Pronto aparecieron vertederos con piezas en desuso: montañas de clepsidras oxidadas y retorcidas en sus diseños de los más variados y bellos estilos artísticos; desguaces con cúmulos de biseles, diales, coronas, orejetas, marcadores, manecillas y fornituras varias; cementerios con desechos de horas muertas, cronófagos inutilizados y vectores de cálculo inservibles.

Alguien dirá, ahora, qué pasó con los relojes de arena, de agua, de fuego, solar o de vapor. Y la respuesta es que la naturaleza suspendió las leyes que hacían funcionar estos instrumentos. Todas las personas andaban como perdidas tras la muerte del tiempo. 

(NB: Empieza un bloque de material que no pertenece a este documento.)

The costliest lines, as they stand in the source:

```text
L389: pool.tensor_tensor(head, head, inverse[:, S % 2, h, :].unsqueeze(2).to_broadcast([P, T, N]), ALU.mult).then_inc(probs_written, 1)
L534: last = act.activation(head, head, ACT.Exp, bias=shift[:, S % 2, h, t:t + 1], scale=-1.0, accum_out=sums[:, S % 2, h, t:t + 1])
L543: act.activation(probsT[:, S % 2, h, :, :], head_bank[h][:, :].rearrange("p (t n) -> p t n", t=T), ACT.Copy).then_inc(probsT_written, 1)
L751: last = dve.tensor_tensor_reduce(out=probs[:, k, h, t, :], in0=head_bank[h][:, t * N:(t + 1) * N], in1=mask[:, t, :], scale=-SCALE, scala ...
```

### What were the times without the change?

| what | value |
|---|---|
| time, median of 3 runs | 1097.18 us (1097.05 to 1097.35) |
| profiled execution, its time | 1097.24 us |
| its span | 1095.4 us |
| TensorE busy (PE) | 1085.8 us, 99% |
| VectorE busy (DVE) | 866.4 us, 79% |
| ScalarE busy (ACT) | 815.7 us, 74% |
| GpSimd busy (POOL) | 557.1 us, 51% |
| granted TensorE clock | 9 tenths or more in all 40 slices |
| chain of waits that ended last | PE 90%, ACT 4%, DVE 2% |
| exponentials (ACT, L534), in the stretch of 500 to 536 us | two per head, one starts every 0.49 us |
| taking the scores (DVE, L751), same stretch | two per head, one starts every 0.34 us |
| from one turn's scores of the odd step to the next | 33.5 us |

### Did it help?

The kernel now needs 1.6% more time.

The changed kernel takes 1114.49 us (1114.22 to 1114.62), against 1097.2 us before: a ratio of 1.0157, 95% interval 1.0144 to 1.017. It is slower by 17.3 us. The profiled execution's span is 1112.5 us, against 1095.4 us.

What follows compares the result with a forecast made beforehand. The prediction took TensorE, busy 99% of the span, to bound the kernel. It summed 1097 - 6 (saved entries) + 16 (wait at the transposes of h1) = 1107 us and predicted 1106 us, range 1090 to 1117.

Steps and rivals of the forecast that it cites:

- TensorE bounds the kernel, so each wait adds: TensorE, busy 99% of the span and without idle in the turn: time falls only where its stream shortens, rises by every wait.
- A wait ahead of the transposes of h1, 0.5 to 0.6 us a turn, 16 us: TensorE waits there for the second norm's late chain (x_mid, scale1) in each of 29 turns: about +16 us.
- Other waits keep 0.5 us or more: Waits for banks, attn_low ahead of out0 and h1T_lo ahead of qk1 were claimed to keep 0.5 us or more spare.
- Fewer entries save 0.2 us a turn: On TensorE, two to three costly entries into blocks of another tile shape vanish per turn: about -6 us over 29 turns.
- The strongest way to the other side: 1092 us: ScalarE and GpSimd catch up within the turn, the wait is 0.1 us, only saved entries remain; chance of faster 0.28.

Este fue el argumento expuesta por el protagonista de la historia aquí leída cuando apareció con retraso a la entrevista de trabajo. Y luego, el escritor responsable del relato, hubo de levantar la restricción horaria para que todo el mundo pudiera saber qué tiempo era.



Vestiduras

15.1.22



Poesía es aquello que nos viste el corazón.



Doblegadas

14.1.22



¡Qué alegría si las palabras fueran pájaros y vinieran a comer a nuestras manos nada más llamarlas!



Asaz

13.1.22



A veces con ser poco se es suficiente.



Paralelismos

12.1.22



Lo más común es que no nos entiendan si cogemos un camino diferente aunque sea paralelo.



Modales

11.1.22



Esta sociedad valora más la hipocresía como actitud relacional que la sinceridad, siempre tan hiriente con las apreciaciones del yo.



‘Finiquitud’

10.1.22



Todo lo infinito es finito en nuestra percepción.




El almuerzo

9.1.22


Sentada frente a su madre de noventa y nueve años, Sofía contaba las arrugas mientras llevaba de manera casi mecánica a su boca el alimento. Cada línea en la piel auguraba la lectura de un recuerdo próximo o lejano. Su madre apenas la miraba porque desde hacía años el mundo le era indiferente. 

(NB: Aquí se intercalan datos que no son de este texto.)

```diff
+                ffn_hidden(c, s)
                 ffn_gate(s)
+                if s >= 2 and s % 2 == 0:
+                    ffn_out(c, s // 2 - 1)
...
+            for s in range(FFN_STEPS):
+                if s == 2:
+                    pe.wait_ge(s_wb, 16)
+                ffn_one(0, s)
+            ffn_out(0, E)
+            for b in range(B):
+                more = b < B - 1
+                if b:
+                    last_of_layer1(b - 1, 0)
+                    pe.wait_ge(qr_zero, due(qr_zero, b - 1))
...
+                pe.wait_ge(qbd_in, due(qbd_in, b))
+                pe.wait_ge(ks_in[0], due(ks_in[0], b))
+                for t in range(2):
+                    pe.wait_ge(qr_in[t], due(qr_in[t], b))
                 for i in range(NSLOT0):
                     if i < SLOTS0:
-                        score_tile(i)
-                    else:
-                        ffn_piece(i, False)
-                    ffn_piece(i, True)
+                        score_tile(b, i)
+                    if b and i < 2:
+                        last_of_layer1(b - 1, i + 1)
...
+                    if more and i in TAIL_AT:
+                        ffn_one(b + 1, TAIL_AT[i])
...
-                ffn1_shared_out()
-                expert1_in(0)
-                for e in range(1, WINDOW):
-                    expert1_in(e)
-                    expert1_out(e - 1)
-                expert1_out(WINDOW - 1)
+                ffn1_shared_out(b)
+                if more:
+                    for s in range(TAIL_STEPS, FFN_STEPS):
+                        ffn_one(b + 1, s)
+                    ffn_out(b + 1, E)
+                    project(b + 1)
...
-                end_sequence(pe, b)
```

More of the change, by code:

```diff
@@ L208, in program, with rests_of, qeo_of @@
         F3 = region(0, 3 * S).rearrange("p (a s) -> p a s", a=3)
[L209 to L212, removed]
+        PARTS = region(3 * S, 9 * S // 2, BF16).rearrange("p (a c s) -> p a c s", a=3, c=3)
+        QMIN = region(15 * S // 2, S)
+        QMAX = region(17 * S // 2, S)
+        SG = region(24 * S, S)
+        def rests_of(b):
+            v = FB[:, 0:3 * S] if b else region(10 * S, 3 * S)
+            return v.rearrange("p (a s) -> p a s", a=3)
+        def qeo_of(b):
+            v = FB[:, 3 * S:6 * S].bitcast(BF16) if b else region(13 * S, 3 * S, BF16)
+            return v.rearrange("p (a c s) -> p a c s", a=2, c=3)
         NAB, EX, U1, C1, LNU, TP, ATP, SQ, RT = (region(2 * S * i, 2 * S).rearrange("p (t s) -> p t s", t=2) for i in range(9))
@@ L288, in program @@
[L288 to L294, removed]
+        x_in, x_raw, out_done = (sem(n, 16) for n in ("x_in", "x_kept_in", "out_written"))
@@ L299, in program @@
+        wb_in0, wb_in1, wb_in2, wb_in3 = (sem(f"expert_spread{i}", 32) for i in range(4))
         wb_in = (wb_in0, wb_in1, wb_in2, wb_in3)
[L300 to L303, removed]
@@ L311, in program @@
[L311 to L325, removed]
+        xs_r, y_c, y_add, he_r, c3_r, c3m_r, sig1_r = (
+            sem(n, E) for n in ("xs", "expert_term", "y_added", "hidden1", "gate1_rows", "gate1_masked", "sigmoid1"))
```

Las estrías iniciales marcadas sobre su cara narraban un tiempo primerísimo no recordado. Un tiempo de leche y de abrazos. Las que continuaban estaban llenas de interrogantes, poderosas preguntas sin contestación alguna como la ausencia de escuela, su desflorecer adolescente, la obligatoriedad matrimonial, el dolor paritorio, la fuga de los hijos, esa amalgama de tristeza y alegrías que se hacen y deshacen como figuras de arena. En los pliegues más señeros era donde se marcaban las ausencias, esas que habían ido vaciando su existencia. 

Sofía le hablaba sin palabras, la cuidaba como cuando niña fue mimada por ella con la que nunca tuvo una relación afable. Apenas aquellos momentos de ternura en los que le cantaba para levantarla de la cama, le peinaba con paciencia su larga melena, le hacía vestiditos con faldas de organdí y jerséis de lanas multicolores, o le daba consejos que nunca entendía. 

Su rostro ahora era un paisaje de alejadas imágenes, algunas perdidas para siempre, otras más recientes soportaban la caducidad que la naturaleza contiene. 

El silencio del almuerzo parecía el anuncio de una despedida que se repetía a diario, aunque las dos lo ignoraban.